Lines with "xcount": pull these out of the listing below.

━━━ RECORD EXCERPTS

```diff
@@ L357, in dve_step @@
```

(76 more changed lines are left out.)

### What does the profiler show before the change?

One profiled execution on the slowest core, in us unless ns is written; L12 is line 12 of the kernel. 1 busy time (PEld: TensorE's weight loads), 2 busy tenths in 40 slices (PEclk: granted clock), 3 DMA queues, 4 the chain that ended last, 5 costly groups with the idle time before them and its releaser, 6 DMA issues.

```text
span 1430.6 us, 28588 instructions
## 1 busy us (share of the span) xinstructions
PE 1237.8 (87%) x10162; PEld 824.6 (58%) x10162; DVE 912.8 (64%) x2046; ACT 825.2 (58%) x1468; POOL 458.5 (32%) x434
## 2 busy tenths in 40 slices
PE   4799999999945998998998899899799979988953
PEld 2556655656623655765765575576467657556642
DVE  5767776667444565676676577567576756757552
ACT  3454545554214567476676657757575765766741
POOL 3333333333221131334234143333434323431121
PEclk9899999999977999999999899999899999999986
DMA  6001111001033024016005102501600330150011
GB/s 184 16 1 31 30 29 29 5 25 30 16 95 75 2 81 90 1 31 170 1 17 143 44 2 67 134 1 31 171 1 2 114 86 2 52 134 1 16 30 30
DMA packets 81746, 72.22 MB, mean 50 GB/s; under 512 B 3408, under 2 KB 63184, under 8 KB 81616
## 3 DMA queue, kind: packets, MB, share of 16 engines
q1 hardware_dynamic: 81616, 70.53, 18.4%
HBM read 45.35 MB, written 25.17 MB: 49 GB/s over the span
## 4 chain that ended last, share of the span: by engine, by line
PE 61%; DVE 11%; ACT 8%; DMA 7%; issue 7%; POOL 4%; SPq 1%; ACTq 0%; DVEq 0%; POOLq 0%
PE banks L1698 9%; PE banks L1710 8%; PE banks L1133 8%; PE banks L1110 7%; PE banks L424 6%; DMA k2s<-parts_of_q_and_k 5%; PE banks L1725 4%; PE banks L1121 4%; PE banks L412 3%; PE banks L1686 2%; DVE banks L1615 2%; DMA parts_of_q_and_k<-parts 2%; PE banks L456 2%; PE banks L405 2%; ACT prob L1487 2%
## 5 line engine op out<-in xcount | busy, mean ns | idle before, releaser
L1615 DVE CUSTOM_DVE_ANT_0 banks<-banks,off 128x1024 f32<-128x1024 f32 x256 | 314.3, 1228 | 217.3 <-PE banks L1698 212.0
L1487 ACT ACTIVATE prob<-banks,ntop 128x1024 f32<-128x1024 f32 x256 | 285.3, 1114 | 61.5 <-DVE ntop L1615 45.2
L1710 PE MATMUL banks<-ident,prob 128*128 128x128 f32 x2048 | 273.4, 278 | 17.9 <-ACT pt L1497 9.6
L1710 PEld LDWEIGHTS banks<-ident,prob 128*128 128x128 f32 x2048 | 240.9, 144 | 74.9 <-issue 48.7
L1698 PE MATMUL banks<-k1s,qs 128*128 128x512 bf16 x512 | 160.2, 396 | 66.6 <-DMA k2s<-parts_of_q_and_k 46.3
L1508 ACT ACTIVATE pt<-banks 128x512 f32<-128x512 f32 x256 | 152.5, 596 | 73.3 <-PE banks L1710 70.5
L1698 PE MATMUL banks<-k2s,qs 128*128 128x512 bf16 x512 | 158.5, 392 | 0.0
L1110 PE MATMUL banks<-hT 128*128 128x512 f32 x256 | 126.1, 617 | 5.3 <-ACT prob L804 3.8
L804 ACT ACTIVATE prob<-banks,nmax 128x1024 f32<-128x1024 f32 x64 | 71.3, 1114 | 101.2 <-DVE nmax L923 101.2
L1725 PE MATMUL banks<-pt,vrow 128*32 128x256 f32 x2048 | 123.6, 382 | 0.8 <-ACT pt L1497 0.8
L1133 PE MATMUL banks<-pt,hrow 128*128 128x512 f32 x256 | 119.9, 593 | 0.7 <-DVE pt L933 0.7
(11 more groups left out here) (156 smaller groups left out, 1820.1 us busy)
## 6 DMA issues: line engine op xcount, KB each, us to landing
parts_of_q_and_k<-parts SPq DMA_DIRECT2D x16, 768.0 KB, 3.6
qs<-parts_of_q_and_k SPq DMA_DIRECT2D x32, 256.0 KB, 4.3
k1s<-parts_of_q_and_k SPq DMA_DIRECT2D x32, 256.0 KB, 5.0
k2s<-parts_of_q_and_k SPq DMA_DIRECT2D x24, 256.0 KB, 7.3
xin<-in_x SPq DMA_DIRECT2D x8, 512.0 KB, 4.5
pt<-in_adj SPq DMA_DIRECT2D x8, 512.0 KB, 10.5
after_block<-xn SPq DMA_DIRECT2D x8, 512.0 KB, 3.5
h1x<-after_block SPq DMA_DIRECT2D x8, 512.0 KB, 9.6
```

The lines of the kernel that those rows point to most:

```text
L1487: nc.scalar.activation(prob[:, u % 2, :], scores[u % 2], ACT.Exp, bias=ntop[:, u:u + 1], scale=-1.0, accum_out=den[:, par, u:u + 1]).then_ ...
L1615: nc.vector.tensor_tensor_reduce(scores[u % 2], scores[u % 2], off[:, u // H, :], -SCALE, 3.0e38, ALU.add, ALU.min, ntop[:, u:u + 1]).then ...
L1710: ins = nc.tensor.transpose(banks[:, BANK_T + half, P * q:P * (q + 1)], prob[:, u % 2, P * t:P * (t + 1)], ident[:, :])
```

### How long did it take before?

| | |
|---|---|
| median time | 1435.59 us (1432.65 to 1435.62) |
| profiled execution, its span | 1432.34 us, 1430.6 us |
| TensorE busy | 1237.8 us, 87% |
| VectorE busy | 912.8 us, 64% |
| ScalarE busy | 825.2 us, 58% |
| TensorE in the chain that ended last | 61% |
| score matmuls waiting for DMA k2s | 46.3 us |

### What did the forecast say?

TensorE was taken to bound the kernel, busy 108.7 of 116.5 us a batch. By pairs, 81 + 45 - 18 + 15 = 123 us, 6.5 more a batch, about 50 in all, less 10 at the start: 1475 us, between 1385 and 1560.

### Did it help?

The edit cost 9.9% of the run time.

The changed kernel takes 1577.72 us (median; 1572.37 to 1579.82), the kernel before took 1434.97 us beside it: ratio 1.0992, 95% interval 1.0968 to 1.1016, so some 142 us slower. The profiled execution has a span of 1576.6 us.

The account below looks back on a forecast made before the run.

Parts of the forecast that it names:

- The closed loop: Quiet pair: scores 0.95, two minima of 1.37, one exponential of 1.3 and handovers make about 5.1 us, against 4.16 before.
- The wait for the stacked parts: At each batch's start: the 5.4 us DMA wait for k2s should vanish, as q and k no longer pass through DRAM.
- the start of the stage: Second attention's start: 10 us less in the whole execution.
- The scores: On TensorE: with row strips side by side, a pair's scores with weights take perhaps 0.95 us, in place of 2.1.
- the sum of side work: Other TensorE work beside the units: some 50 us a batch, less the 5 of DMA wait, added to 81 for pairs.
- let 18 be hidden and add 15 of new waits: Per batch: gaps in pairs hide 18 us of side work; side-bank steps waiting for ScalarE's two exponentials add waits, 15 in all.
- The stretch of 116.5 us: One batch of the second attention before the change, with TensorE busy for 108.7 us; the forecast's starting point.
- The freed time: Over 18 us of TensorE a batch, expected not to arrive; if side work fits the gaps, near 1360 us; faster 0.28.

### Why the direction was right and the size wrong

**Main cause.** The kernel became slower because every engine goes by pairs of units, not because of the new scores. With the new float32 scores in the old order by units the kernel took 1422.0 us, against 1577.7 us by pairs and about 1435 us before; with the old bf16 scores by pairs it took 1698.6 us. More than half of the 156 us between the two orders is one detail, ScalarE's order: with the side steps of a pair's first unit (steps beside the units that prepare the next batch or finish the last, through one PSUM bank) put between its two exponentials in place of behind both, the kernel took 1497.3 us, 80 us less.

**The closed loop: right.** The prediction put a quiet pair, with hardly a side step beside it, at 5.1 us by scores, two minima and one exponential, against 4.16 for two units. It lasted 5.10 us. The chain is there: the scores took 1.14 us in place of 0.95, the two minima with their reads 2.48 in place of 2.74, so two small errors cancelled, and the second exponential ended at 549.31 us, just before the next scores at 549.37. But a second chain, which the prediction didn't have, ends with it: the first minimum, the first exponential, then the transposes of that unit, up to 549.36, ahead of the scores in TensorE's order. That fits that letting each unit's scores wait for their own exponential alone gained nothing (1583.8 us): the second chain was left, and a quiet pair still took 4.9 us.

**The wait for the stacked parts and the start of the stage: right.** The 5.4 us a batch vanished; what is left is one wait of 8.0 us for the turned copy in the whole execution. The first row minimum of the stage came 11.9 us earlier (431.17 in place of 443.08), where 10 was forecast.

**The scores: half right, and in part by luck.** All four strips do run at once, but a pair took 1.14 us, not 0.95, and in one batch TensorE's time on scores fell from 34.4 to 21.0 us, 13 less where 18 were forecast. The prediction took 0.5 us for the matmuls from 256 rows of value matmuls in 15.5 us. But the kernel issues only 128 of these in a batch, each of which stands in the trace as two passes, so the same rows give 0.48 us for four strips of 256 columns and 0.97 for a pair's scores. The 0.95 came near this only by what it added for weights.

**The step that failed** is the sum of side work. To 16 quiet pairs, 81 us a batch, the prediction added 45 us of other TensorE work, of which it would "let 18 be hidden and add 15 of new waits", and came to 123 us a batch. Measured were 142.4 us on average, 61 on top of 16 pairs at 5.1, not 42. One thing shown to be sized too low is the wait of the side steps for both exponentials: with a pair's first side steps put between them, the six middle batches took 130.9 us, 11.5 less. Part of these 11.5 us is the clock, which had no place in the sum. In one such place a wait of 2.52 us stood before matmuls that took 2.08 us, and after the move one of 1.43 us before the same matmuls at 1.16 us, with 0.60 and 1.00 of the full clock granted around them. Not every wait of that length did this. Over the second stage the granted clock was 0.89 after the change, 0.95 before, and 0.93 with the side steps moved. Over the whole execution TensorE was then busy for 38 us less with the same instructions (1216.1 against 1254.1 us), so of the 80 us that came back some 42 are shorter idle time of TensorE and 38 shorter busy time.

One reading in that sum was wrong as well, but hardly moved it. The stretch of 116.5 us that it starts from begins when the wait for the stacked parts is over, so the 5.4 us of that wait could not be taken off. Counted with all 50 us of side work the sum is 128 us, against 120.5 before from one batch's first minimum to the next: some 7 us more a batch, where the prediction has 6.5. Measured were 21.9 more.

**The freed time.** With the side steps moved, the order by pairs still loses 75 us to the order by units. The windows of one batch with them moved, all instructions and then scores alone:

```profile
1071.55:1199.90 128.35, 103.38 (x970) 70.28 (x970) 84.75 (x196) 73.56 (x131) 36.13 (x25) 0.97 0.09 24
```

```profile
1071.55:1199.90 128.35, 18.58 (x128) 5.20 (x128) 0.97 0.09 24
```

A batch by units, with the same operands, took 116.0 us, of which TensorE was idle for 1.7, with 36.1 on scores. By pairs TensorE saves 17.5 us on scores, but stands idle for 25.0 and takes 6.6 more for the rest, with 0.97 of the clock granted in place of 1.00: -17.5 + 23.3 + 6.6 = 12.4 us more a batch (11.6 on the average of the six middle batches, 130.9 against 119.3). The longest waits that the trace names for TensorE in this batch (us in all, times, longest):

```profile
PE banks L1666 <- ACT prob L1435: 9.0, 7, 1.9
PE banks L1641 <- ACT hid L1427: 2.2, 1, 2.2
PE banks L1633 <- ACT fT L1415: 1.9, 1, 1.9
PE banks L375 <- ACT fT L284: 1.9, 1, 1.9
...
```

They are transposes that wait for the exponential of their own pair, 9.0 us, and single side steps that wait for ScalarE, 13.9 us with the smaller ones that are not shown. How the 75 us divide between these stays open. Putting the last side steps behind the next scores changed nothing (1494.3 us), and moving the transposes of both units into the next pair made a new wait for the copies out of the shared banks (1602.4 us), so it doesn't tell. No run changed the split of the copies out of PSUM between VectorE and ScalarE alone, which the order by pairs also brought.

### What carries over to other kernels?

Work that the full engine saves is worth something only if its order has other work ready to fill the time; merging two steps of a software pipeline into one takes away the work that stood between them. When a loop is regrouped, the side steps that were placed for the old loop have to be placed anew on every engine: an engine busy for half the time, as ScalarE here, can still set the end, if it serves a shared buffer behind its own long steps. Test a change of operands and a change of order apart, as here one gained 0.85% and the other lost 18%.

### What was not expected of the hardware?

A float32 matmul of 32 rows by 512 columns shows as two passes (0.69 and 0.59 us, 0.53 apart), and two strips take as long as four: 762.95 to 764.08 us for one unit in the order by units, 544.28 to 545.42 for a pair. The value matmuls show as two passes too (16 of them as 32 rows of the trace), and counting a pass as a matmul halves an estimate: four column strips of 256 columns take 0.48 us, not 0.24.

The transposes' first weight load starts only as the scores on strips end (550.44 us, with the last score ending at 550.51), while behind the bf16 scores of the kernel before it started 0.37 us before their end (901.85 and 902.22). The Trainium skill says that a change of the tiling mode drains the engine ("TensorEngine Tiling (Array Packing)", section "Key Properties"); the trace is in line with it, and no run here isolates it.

━━━━━━

**WRITTEN REPLY:**
## 5 line engine op out<-in xcount | busy, mean ns | idle before, releaser
## 6 DMA issues: line engine op xcount, KB each, us to landing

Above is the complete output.